• January 16, 2021

    How Having a Sonicwall Firewall Installed Can Protect Against Hackers

    You’ve seen the headlines — US Suffered Massive Cybersecurity Breach Worst-Ever US Government Cyberattack.  You may have even paused long enough to read beyond the headlines. Now is the time to think about having  a sonicwall and firewall installed.

    That’s not exactly true.  Your business may not be the target of an elaborate attack, but there are plenty of insights to be gained from a more in-depth look at SolarWind’s Sunburst Vulnerability.

    What Happened?

    SolarWind offers network monitoring tools that help detect, diagnose, and resolve network performance problems and outages.  Its monitoring solutions are used by numerous US Government Agencies as well as large multi-national corporations to ensure their networks perform as optimally as possible.  Like many software providers, SolarWind offers automatic updates.

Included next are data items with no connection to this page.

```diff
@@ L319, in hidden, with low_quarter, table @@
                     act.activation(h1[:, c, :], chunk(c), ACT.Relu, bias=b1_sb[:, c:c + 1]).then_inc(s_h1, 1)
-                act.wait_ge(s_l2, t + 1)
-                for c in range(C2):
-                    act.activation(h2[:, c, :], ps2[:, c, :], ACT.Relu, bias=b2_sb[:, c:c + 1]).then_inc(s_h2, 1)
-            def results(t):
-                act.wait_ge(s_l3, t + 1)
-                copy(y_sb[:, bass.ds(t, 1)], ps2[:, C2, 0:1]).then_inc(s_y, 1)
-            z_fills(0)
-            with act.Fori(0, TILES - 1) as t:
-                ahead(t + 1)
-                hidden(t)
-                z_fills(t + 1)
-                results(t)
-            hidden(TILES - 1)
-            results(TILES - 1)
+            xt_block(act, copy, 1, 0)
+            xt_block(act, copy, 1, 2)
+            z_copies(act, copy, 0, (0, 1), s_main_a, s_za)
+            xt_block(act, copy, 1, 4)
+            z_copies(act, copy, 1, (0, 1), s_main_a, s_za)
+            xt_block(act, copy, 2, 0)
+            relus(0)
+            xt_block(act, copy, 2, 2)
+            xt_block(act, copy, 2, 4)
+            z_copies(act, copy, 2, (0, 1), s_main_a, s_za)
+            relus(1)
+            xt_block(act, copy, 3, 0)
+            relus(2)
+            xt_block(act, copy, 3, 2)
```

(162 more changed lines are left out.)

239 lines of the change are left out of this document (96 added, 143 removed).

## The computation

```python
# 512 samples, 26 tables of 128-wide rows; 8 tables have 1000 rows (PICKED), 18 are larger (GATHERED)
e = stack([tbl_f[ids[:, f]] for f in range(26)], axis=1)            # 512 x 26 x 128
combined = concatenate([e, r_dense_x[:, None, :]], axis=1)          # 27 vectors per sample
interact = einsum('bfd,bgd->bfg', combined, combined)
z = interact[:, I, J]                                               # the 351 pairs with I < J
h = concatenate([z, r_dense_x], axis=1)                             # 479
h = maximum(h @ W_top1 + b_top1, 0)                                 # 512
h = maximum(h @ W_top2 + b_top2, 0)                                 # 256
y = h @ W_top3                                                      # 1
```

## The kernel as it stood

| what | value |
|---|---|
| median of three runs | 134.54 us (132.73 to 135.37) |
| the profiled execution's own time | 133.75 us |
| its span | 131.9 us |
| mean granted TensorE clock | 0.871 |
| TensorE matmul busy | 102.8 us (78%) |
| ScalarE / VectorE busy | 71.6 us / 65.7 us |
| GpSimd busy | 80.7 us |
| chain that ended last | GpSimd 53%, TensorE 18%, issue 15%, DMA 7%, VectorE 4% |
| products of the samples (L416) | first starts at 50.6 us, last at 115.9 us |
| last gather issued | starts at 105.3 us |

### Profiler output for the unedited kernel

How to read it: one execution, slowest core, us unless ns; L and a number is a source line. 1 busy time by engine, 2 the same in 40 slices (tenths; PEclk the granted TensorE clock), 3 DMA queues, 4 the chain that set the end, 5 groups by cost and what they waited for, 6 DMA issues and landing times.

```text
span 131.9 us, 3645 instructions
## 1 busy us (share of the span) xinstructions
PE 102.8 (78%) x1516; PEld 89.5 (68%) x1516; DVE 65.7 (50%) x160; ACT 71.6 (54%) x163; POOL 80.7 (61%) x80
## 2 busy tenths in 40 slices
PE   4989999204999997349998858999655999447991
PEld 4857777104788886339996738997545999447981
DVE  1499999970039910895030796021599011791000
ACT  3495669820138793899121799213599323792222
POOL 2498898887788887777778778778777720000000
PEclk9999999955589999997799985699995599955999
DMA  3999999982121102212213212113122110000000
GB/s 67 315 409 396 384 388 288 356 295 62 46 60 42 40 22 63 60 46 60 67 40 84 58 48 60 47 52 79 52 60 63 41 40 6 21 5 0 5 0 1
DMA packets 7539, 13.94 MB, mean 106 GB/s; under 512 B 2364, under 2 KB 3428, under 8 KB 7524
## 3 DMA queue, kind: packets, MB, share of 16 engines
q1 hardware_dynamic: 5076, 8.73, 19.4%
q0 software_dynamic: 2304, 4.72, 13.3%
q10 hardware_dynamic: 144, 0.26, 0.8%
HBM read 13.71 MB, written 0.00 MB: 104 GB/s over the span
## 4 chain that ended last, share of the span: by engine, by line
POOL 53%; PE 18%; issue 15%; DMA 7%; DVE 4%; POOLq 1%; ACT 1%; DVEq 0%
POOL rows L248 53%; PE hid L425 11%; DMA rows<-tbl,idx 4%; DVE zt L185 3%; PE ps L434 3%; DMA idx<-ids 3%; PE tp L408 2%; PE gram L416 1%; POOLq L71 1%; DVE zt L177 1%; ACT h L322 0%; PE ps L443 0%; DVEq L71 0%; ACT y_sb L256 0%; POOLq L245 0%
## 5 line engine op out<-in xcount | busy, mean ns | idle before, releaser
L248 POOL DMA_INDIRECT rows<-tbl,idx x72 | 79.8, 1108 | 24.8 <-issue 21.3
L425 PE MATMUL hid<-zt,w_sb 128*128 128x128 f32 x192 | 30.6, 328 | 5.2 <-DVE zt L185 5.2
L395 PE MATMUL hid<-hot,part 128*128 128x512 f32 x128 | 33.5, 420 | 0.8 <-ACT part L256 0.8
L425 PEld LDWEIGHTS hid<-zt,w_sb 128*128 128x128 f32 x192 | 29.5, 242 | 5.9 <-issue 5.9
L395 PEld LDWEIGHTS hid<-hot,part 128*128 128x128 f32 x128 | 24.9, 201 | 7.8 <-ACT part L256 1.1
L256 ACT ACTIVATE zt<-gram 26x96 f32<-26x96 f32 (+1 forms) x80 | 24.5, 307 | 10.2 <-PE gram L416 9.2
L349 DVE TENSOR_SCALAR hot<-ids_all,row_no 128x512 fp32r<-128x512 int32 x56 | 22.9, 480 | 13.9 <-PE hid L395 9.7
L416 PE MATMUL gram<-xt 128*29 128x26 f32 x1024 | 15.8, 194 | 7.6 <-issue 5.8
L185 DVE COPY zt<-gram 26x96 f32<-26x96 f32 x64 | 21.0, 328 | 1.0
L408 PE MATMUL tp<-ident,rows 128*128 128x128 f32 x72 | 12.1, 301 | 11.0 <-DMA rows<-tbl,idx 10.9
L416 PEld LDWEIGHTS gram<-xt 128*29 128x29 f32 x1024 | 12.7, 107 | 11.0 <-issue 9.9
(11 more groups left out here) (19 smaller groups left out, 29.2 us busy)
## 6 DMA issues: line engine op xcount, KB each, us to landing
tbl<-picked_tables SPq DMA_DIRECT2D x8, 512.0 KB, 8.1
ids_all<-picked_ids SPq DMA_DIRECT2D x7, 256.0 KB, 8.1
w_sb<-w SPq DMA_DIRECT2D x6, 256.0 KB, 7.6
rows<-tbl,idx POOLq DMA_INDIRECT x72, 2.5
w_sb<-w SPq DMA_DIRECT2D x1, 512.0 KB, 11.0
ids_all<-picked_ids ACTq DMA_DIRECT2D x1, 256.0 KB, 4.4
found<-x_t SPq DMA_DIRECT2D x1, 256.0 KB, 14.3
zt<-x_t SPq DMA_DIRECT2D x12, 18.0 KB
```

    SolarWind maintains a server that stores its updates.  Customers may request updates from the server and install them manually, or they can have the updates downloaded and installed automatically.  Hackers were able to compromise SolarWind’s update server and place malicious code in the updates.  The code gave the bad actors remote access to any network running the compromised update.

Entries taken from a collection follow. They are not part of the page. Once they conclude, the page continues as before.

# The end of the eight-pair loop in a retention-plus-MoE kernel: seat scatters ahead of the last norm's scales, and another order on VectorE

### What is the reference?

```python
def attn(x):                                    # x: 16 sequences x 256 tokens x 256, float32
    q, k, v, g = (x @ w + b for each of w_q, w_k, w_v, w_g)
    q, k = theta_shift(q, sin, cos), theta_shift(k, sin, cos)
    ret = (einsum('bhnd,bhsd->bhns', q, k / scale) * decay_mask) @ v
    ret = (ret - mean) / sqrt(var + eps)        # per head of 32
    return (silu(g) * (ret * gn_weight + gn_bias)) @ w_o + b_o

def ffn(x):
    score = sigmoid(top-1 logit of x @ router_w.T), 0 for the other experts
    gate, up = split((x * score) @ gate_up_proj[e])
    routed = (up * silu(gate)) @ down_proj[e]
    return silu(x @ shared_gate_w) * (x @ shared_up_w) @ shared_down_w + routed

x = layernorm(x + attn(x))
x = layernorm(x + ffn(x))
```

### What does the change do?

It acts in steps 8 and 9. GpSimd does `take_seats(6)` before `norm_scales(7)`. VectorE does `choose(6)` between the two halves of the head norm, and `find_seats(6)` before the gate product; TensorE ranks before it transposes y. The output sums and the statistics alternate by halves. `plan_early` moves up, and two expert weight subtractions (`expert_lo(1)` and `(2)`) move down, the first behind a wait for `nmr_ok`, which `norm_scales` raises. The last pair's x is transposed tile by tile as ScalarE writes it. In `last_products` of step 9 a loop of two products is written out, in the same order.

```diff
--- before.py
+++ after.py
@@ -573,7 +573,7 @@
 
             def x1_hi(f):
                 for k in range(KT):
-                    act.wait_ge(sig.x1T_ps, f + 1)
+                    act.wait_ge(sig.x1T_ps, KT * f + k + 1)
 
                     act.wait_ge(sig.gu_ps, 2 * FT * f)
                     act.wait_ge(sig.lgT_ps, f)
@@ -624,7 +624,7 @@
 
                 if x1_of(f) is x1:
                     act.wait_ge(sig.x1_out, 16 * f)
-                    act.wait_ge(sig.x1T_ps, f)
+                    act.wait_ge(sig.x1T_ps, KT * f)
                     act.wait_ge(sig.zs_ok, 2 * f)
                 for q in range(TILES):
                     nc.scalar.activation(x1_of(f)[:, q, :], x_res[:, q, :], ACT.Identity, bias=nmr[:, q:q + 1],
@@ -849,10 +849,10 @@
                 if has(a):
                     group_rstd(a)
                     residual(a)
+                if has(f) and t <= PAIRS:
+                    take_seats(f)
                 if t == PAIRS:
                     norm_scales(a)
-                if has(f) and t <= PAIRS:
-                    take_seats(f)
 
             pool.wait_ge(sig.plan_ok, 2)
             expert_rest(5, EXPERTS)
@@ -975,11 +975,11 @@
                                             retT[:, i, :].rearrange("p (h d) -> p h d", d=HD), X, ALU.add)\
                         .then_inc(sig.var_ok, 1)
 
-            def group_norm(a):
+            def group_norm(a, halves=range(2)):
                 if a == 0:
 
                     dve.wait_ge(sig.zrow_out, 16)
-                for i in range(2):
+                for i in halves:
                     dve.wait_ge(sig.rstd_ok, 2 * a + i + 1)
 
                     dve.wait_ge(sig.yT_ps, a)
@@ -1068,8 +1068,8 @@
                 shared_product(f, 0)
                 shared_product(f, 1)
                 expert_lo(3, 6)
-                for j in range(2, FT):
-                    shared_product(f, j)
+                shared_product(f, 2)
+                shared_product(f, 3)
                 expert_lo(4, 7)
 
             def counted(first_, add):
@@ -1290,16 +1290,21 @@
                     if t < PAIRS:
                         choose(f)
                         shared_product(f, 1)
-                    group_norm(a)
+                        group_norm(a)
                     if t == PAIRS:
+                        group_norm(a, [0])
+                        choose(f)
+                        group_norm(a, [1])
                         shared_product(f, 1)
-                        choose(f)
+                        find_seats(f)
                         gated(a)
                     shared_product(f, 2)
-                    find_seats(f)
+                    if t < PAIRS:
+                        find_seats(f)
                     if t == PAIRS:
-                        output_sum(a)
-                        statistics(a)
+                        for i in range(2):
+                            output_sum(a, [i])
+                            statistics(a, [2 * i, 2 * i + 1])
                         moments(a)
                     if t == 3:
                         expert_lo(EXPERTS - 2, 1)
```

    Based on initial assessments, the attack began in March of 2020. Still, it was not discovered until December, when FireEye, a cybersecurity firm, conducted an internal investigation into a breach of its system.  During this investigation, FireEye determined that hackers gained remote access to its network through the malicious code embedded in SolarWind’s updates.

    What Can We Learn?

    SolarWind’s compromise was an example of a supply chain attack, where hackers exploit a vulnerability in one system to compromise other organizations.  Part of the success of a supply chain attack rests with the traditional cybersecurity mindset that everything inside a network is secure.  In other words, companies would fortify the perimeter of their networks, assuming everything inside the walls was secure.  In today’s environment, boundaries are more porous, and it’s not as simple as an us-versus-them approach to cybersecurity.

    Trust No One

    Zero Trust Architecture is a cybersecurity model that assumes that every user, application, or resource is a potential hacker.  It uses hardware and software to ensure that the entity requesting access has permission.  Part of a zero-trust framework is micro-segmenting and least-privileged access, making it more difficult for users to move inside as well as outside the network.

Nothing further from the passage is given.